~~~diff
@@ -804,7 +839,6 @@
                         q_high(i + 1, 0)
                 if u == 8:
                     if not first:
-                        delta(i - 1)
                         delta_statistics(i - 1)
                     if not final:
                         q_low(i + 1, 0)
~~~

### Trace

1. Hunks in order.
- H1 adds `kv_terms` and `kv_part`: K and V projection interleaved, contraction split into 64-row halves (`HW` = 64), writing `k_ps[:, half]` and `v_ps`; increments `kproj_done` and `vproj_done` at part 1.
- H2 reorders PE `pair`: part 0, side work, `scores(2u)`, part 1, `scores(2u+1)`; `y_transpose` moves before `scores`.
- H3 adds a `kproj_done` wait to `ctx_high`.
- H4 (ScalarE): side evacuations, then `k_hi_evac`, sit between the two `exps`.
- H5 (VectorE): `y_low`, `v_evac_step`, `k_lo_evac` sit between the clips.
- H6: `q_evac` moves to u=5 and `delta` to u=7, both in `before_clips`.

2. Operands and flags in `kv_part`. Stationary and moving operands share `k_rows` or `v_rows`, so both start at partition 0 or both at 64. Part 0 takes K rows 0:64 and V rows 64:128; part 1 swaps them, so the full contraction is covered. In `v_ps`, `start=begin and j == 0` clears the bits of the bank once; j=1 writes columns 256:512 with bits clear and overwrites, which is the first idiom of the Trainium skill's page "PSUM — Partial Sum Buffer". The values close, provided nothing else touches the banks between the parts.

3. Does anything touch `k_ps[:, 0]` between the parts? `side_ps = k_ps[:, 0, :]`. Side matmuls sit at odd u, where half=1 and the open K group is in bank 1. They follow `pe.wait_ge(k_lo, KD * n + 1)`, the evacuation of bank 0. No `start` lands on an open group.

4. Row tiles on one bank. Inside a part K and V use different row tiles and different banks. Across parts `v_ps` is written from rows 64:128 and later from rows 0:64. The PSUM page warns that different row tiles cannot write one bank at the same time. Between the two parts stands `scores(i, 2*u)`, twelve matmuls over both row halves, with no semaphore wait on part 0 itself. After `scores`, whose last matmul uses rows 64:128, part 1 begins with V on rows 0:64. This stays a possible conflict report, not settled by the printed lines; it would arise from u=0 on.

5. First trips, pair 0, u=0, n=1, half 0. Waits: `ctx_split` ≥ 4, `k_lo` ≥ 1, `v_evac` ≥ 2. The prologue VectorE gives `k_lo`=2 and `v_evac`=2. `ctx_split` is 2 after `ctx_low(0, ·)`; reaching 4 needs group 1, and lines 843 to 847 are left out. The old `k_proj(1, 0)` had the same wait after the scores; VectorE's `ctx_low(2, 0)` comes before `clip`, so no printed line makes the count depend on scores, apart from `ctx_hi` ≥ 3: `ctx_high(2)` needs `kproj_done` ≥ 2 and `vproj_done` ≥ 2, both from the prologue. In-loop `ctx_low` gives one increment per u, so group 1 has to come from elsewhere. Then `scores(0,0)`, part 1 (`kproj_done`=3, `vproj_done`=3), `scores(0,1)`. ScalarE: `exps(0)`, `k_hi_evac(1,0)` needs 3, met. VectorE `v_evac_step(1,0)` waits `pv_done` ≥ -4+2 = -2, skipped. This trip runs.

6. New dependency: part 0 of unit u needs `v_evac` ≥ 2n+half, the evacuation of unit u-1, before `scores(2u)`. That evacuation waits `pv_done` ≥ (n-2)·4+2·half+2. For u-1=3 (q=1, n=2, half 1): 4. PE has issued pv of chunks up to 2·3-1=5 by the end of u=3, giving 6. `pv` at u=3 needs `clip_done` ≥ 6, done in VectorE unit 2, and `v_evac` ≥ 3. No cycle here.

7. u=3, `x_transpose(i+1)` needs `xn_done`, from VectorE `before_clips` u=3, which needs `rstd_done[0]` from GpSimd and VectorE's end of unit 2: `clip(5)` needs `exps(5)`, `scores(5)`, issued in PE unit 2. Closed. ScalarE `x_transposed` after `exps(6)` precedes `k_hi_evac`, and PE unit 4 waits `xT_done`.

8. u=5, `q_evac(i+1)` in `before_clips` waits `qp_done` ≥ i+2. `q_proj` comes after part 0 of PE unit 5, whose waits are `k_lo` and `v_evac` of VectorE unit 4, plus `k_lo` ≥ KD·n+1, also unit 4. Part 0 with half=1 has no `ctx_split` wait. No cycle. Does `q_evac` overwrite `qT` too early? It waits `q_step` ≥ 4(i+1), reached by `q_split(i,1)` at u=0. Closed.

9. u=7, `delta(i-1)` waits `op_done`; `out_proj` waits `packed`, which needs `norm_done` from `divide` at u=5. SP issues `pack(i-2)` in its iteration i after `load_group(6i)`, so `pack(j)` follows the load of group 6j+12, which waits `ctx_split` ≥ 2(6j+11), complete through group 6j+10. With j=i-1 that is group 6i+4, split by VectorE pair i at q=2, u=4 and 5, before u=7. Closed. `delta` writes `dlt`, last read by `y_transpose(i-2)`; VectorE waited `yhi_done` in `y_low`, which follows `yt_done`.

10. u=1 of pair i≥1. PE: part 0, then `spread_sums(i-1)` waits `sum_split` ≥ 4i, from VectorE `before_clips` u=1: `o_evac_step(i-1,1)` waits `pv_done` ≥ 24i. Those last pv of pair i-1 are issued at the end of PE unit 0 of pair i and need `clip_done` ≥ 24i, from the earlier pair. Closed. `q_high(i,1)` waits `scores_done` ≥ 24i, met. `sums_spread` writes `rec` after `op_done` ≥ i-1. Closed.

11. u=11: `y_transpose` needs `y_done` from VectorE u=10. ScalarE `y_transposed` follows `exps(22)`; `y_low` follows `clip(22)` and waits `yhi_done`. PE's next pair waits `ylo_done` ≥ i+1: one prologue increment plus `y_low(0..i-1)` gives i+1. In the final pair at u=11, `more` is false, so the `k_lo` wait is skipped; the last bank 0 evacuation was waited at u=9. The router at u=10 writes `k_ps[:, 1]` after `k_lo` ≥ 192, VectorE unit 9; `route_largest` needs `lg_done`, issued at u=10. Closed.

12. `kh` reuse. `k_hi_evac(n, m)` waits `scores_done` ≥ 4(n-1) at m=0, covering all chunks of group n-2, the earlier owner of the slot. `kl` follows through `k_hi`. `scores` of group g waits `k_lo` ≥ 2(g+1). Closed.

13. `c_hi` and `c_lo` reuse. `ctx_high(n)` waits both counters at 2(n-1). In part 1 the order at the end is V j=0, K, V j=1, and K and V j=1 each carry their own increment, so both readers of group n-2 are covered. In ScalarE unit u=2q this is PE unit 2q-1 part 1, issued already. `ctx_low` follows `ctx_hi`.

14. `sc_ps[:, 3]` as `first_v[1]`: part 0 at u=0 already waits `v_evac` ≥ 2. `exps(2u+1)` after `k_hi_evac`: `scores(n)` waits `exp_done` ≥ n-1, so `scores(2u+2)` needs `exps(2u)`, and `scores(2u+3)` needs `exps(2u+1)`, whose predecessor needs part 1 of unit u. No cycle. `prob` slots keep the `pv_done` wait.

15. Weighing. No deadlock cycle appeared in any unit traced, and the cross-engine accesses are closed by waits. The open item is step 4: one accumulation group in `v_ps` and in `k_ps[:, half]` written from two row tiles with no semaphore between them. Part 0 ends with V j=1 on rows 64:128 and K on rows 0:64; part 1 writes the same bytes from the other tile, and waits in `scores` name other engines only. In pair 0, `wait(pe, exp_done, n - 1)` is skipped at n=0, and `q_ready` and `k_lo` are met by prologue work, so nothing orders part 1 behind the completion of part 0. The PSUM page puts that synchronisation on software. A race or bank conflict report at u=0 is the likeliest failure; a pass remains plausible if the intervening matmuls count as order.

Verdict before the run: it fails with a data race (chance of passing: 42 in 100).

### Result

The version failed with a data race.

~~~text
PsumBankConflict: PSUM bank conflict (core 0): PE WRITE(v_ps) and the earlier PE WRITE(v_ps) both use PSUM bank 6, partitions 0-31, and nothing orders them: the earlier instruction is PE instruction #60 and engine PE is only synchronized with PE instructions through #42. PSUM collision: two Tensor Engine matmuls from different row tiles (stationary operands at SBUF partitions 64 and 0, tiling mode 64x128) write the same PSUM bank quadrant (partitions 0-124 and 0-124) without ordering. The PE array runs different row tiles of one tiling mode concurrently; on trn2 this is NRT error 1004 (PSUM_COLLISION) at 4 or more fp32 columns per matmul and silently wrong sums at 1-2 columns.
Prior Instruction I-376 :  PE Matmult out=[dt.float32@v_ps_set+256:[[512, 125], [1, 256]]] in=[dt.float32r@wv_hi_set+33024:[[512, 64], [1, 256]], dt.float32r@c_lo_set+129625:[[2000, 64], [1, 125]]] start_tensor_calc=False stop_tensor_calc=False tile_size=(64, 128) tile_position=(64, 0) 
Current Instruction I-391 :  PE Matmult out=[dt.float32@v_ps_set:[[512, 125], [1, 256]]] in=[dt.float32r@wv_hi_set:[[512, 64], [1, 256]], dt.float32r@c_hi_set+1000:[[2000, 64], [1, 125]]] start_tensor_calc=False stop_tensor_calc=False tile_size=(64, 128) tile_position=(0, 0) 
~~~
__________
:: Goal of the exercise ::
Send back an exact copy of only the lines from the line with "and V projection" up to and including the line with "3. Does anything" in the data above.

:: Worked solution ::
- H1 adds `kv_terms` and `kv_part`: K and V projection interleaved, contraction split into 64-row halves (`HW` = 64), writing `k_ps[:, half]` and `v_ps`; increments `kproj_done` and `vproj_done` at part 1.
- H2 reorders PE `pair`: part 0, side work, `scores(2u)`, part 1, `scores(2u+1)`; `y_transpose` moves before `scores`.
- H3 adds a `kproj_done` wait to `ctx_high`.
- H4 (ScalarE): side evacuations, then `k_hi_evac`, sit between the two `exps`.
- H5 (VectorE): `y_low`, `v_evac_step`, `k_lo_evac` sit between the clips.
- H6: `q_evac` moves to u=5 and `delta` to u=7, both in `before_clips`.

2. Operands and flags in `kv_part`. Stationary and moving operands share `k_rows` or `v_rows`, so both start at partition 0 or both at 64. Part 0 takes K rows 0:64 and V rows 64:128; part 1 swaps them, so the full contraction is covered. In `v_ps`, `start=begin and j == 0` clears the bits of the bank once; j=1 writes columns 256:512 with bits clear and overwrites, which is the first idiom of the Trainium skill's page "PSUM — Partial Sum Buffer". The values close, provided nothing else touches the banks between the parts.

3. Does anything touch `k_ps[:, 0]` between the parts? `side_ps = k_ps[:, 0, :]`. Side matmuls sit at odd u, where half=1 and the open K group is in bank 1. They follow `pe.wait_ge(k_lo, KD * n + 1)`, the evacuation of bank 0. No `start` lands on an open group.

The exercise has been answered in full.